Hi all,
Could someone just clarify the following output for me?
Example output:
branch t N S dN/dS dN dS N*dN S*dS
38..1 0.431 2257.5 655.5 0.0546 0.0294 0.5379 66.3 352.6
38..39 0.068 2257.5 655.5 0.0546 0.0046 0.0843 10.4 55.2
39..40 0.026 2257.5 655.5 0.0546 0.0018 0.0323 4.0 21.1
tree length for dN: 0.1848
tree length for dS: 3.3855
I don't understand what t, N, and S are. I know dN/dS is the omega ratio, and dN and dS is the average nonsynonymous/synonymous substitutions from node..node. So what is N and what does NdN mean? same with S and SdS?
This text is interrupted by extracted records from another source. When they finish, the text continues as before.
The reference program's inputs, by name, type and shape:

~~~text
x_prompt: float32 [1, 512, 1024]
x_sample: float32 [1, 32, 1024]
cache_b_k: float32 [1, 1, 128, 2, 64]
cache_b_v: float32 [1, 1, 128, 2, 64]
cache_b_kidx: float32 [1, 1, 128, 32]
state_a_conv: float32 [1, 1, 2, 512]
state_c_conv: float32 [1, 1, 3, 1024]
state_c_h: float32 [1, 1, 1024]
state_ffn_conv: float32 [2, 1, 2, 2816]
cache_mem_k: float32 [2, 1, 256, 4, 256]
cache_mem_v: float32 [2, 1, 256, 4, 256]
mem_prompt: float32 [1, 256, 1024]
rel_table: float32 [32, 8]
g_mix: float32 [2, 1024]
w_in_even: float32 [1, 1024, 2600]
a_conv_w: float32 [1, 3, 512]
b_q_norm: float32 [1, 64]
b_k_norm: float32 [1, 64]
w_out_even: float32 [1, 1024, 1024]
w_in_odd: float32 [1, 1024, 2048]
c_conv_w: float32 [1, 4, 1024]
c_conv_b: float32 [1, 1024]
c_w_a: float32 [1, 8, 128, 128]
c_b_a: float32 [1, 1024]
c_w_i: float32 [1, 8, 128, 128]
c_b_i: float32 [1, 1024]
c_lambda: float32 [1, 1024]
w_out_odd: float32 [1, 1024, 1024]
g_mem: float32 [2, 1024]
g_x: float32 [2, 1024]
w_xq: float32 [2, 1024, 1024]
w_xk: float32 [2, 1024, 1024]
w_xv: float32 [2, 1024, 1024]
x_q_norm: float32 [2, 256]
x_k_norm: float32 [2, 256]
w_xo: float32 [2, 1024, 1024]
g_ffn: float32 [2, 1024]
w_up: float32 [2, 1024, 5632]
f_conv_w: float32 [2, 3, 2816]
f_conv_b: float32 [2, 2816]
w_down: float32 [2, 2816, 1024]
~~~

If I want to find the average dN and dS (individually) for particular branches, should I use these values from model M0 or M3? I essentially want to find out if some species are evolving at a faster rate compared to others.
Thank you all!
I am confused still, if there are 2000 N and only 650 S, how is the overall dN/dS less than 1?
N & S are the estimated number of sites in the alignment where a substitution would either be non-synonymous (N) or synonymous (S). This is calculated based on the genetic code and the codon usage model estimated from the data. It is not the same thing as the actual number of synonymous or non-synonymous changes. So in your alignment, there are about 2257 non-synonymous sites and 655 synonymous sites. This is roughly what you'd expect given the genetic code.
Despite there being more non-synonymous sites, the rate of non-synonymous changes is much lower than the rate of synonymous changes, leading to a dN/dS that is <<< 1. This suggests a significant degree of purifying selection acting on whatever gene you're looking at.
Also, why would model M1a be used to check for branch-specific dN and dS? Why not model M0 which doesn't constrain it since M1a does not allow positive selection anyways?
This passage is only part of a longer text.